[Input for this task Boundary: Start]

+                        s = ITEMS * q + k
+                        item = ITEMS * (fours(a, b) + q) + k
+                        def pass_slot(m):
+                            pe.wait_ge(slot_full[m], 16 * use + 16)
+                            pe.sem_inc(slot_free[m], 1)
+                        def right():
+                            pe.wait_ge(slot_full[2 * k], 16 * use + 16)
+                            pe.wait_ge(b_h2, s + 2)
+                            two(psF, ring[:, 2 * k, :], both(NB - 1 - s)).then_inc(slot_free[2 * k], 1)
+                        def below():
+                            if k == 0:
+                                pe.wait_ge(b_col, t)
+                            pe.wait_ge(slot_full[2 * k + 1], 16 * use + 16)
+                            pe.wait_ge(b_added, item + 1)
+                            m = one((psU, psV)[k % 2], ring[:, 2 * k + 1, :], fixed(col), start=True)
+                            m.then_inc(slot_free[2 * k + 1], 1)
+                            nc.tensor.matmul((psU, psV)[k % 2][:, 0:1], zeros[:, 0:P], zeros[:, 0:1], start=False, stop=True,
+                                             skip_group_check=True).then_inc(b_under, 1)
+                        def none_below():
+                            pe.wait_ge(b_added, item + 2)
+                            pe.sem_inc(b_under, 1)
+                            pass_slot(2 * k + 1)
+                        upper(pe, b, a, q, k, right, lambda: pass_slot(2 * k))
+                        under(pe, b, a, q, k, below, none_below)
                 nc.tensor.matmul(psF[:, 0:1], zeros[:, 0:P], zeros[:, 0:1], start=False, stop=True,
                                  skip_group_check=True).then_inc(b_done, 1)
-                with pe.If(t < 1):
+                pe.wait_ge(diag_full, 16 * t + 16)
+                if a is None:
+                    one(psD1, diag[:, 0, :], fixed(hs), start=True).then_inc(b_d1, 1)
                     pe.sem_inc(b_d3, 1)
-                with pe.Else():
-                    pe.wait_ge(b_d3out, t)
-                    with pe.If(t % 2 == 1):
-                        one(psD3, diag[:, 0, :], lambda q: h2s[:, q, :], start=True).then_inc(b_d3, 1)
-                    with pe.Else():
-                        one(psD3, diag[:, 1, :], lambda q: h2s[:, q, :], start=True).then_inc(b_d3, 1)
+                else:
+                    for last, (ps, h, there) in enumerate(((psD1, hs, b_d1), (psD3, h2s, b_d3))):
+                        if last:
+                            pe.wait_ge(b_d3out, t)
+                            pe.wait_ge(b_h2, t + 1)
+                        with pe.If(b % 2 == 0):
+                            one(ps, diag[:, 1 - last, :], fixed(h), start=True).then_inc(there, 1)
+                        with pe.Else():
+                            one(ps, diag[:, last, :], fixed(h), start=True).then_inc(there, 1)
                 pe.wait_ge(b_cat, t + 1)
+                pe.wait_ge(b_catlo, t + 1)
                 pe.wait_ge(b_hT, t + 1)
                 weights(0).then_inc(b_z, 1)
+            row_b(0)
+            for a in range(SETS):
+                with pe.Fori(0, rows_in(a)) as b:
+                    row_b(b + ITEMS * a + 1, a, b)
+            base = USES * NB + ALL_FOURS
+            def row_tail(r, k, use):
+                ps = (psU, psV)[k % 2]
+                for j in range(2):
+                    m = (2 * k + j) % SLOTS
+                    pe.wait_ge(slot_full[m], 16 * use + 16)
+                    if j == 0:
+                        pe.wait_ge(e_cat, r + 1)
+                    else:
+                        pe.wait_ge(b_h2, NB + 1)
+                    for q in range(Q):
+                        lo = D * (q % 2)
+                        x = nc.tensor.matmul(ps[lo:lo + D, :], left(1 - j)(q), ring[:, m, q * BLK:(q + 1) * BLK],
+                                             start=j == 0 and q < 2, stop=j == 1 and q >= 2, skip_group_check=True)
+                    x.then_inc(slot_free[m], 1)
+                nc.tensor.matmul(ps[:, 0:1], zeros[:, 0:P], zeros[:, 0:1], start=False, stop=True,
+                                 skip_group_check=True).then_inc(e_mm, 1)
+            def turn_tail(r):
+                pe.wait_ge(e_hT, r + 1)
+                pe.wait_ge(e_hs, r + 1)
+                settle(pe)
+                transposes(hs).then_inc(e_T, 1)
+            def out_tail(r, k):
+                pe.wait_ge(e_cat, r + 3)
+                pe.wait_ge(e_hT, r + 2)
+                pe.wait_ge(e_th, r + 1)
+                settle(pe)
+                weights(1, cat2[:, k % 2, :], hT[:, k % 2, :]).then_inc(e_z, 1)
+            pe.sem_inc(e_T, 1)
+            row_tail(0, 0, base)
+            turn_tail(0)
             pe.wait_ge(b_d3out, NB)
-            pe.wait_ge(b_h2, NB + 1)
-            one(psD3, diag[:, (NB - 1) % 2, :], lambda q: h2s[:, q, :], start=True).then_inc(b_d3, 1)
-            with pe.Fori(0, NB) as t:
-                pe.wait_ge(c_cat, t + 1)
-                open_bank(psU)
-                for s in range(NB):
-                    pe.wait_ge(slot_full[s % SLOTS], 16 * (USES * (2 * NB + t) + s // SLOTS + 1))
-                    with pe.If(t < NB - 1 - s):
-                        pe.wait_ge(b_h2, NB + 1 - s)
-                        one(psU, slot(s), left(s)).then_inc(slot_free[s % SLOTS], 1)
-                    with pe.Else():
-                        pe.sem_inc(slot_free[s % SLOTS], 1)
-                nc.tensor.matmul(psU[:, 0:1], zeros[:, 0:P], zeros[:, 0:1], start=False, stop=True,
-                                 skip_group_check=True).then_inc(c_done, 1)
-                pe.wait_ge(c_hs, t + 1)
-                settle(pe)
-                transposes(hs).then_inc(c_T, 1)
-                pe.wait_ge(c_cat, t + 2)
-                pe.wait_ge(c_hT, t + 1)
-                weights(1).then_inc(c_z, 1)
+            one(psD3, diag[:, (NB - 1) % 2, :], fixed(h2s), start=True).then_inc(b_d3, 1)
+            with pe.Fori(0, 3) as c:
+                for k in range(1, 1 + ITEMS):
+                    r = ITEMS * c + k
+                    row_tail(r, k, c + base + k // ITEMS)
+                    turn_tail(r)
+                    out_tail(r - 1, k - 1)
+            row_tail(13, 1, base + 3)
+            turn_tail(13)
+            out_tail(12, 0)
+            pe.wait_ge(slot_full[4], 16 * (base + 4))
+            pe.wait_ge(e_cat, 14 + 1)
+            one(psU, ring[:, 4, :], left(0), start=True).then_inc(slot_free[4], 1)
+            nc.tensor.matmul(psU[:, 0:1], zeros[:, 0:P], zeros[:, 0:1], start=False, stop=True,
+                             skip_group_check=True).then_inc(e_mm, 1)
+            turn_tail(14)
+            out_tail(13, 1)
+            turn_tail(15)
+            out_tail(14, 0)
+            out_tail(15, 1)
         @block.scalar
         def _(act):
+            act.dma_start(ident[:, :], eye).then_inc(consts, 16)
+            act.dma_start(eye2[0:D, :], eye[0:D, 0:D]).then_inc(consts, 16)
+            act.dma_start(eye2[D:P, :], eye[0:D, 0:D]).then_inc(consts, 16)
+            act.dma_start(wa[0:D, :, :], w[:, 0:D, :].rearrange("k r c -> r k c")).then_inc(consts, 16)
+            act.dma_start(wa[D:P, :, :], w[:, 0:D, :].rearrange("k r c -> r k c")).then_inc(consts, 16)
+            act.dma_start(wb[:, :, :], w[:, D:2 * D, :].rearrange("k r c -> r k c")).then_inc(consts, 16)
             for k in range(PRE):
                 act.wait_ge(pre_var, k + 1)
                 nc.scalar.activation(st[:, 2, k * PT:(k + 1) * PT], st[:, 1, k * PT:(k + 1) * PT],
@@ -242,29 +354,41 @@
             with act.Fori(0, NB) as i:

[Input for this task Boundary: End]

## Action item
The records above need to be duplicated. Keep every word unchanged.

## Exercise result
+                        s = ITEMS * q + k
+                        item = ITEMS * (fours(a, b) + q) + k
+                        def pass_slot(m):
+                            pe.wait_ge(slot_full[m], 16 * use + 16)
+                            pe.sem_inc(slot_free[m], 1)
+                        def right():
+                            pe.wait_ge(slot_full[2 * k], 16 * use + 16)
+                            pe.wait_ge(b_h2, s + 2)
+                            two(psF, ring[:, 2 * k, :], both(NB - 1 - s)).then_inc(slot_free[2 * k], 1)
+                        def below():
+                            if k == 0:
+                                pe.wait_ge(b_col, t)
+                            pe.wait_ge(slot_full[2 * k + 1], 16 * use + 16)
+                            pe.wait_ge(b_added, item + 1)
+                            m = one((psU, psV)[k % 2], ring[:, 2 * k + 1, :], fixed(col), start=True)
+                            m.then_inc(slot_free[2 * k + 1], 1)
+                            nc.tensor.matmul((psU, psV)[k % 2][:, 0:1], zeros[:, 0:P], zeros[:, 0:1], start=False, stop=True,
+                                             skip_group_check=True).then_inc(b_under, 1)
+                        def none_below():
+                            pe.wait_ge(b_added, item + 2)
+                            pe.sem_inc(b_under, 1)
+                            pass_slot(2 * k + 1)
+                        upper(pe, b, a, q, k, right, lambda: pass_slot(2 * k))
+                        under(pe, b, a, q, k, below, none_below)
                 nc.tensor.matmul(psF[:, 0:1], zeros[:, 0:P], zeros[:, 0:1], start=False, stop=True,
                                  skip_group_check=True).then_inc(b_done, 1)
-                with pe.If(t < 1):
+                pe.wait_ge(diag_full, 16 * t + 16)
+                if a is None:
+                    one(psD1, diag[:, 0, :], fixed(hs), start=True).then_inc(b_d1, 1)
                     pe.sem_inc(b_d3, 1)
-                with pe.Else():
-                    pe.wait_ge(b_d3out, t)
-                    with pe.If(t % 2 == 1):
-                        one(psD3, diag[:, 0, :], lambda q: h2s[:, q, :], start=True).then_inc(b_d3, 1)
-                    with pe.Else():
-                        one(psD3, diag[:, 1, :], lambda q: h2s[:, q, :], start=True).then_inc(b_d3, 1)
+                else:
+                    for last, (ps, h, there) in enumerate(((psD1, hs, b_d1), (psD3, h2s, b_d3))):
+                        if last:
+                            pe.wait_ge(b_d3out, t)
+                            pe.wait_ge(b_h2, t + 1)
+                        with pe.If(b % 2 == 0):
+                            one(ps, diag[:, 1 - last, :], fixed(h), start=True).then_inc(there, 1)
+                        with pe.Else():
+                            one(ps, diag[:, last, :], fixed(h), start=True).then_inc(there, 1)
                 pe.wait_ge(b_cat, t + 1)
+                pe.wait_ge(b_catlo, t + 1)
                 pe.wait_ge(b_hT, t + 1)
                 weights(0).then_inc(b_z, 1)
+            row_b(0)
+            for a in range(SETS):
+                with pe.Fori(0, rows_in(a)) as b:
+                    row_b(b + ITEMS * a + 1, a, b)
+            base = USES * NB + ALL_FOURS
+            def row_tail(r, k, use):
+                ps = (psU, psV)[k % 2]
+                for j in range(2):
+                    m = (2 * k + j) % SLOTS
+                    pe.wait_ge(slot_full[m], 16 * use + 16)
+                    if j == 0:
+                        pe.wait_ge(e_cat, r + 1)
+                    else:
+                        pe.wait_ge(b_h2, NB + 1)
+                    for q in range(Q):
+                        lo = D * (q % 2)
+                        x = nc.tensor.matmul(ps[lo:lo + D, :], left(1 - j)(q), ring[:, m, q * BLK:(q + 1) * BLK],
+                                             start=j == 0 and q < 2, stop=j == 1 and q >= 2, skip_group_check=True)
+                    x.then_inc(slot_free[m], 1)
+                nc.tensor.matmul(ps[:, 0:1], zeros[:, 0:P], zeros[:, 0:1], start=False, stop=True,
+                                 skip_group_check=True).then_inc(e_mm, 1)
+            def turn_tail(r):
+                pe.wait_ge(e_hT, r + 1)
+                pe.wait_ge(e_hs, r + 1)
+                settle(pe)
+                transposes(hs).then_inc(e_T, 1)
+            def out_tail(r, k):
+                pe.wait_ge(e_cat, r + 3)
+                pe.wait_ge(e_hT, r + 2)
+                pe.wait_ge(e_th, r + 1)
+                settle(pe)
+                weights(1, cat2[:, k % 2, :], hT[:, k % 2, :]).then_inc(e_z, 1)
+            pe.sem_inc(e_T, 1)
+            row_tail(0, 0, base)
+            turn_tail(0)
             pe.wait_ge(b_d3out, NB)
-            pe.wait_ge(b_h2, NB + 1)
-            one(psD3, diag[:, (NB - 1) % 2, :], lambda q: h2s[:, q, :], start=True).then_inc(b_d3, 1)
-            with pe.Fori(0, NB) as t:
-                pe.wait_ge(c_cat, t + 1)
-                open_bank(psU)
-                for s in range(NB):
-                    pe.wait_ge(slot_full[s % SLOTS], 16 * (USES * (2 * NB + t) + s // SLOTS + 1))
-                    with pe.If(t < NB - 1 - s):
-                        pe.wait_ge(b_h2, NB + 1 - s)
-                        one(psU, slot(s), left(s)).then_inc(slot_free[s % SLOTS], 1)
-                    with pe.Else():
-                        pe.sem_inc(slot_free[s % SLOTS], 1)
-                nc.tensor.matmul(psU[:, 0:1], zeros[:, 0:P], zeros[:, 0:1], start=False, stop=True,
-                                 skip_group_check=True).then_inc(c_done, 1)
-                pe.wait_ge(c_hs, t + 1)
-                settle(pe)
-                transposes(hs).then_inc(c_T, 1)
-                pe.wait_ge(c_cat, t + 2)
-                pe.wait_ge(c_hT, t + 1)
-                weights(1).then_inc(c_z, 1)
+            one(psD3, diag[:, (NB - 1) % 2, :], fixed(h2s), start=True).then_inc(b_d3, 1)
+            with pe.Fori(0, 3) as c:
+                for k in range(1, 1 + ITEMS):
+                    r = ITEMS * c + k
+                    row_tail(r, k, c + base + k // ITEMS)
+                    turn_tail(r)
+                    out_tail(r - 1, k - 1)
+            row_tail(13, 1, base + 3)
+            turn_tail(13)
+            out_tail(12, 0)
+            pe.wait_ge(slot_full[4], 16 * (base + 4))
+            pe.wait_ge(e_cat, 14 + 1)
+            one(psU, ring[:, 4, :], left(0), start=True).then_inc(slot_free[4], 1)
+            nc.tensor.matmul(psU[:, 0:1], zeros[:, 0:P], zeros[:, 0:1], start=False, stop=True,
+                             skip_group_check=True).then_inc(e_mm, 1)
+            turn_tail(14)
+            out_tail(13, 1)
+            turn_tail(15)
+            out_tail(14, 0)
+            out_tail(15, 1)
         @block.scalar
         def _(act):
+            act.dma_start(ident[:, :], eye).then_inc(consts, 16)
+            act.dma_start(eye2[0:D, :], eye[0:D, 0:D]).then_inc(consts, 16)
+            act.dma_start(eye2[D:P, :], eye[0:D, 0:D]).then_inc(consts, 16)
+            act.dma_start(wa[0:D, :, :], w[:, 0:D, :].rearrange("k r c -> r k c")).then_inc(consts, 16)
+            act.dma_start(wa[D:P, :, :], w[:, 0:D, :].rearrange("k r c -> r k c")).then_inc(consts, 16)
+            act.dma_start(wb[:, :, :], w[:, D:2 * D, :].rearrange("k r c -> r k c")).then_inc(consts, 16)
             for k in range(PRE):
                 act.wait_ge(pre_var, k + 1)
                 nc.scalar.activation(st[:, 2, k * PT:(k + 1) * PT], st[:, 1, k * PT:(k + 1) * PT],
@@ -242,29 +354,41 @@
             with act.Fori(0, NB) as i:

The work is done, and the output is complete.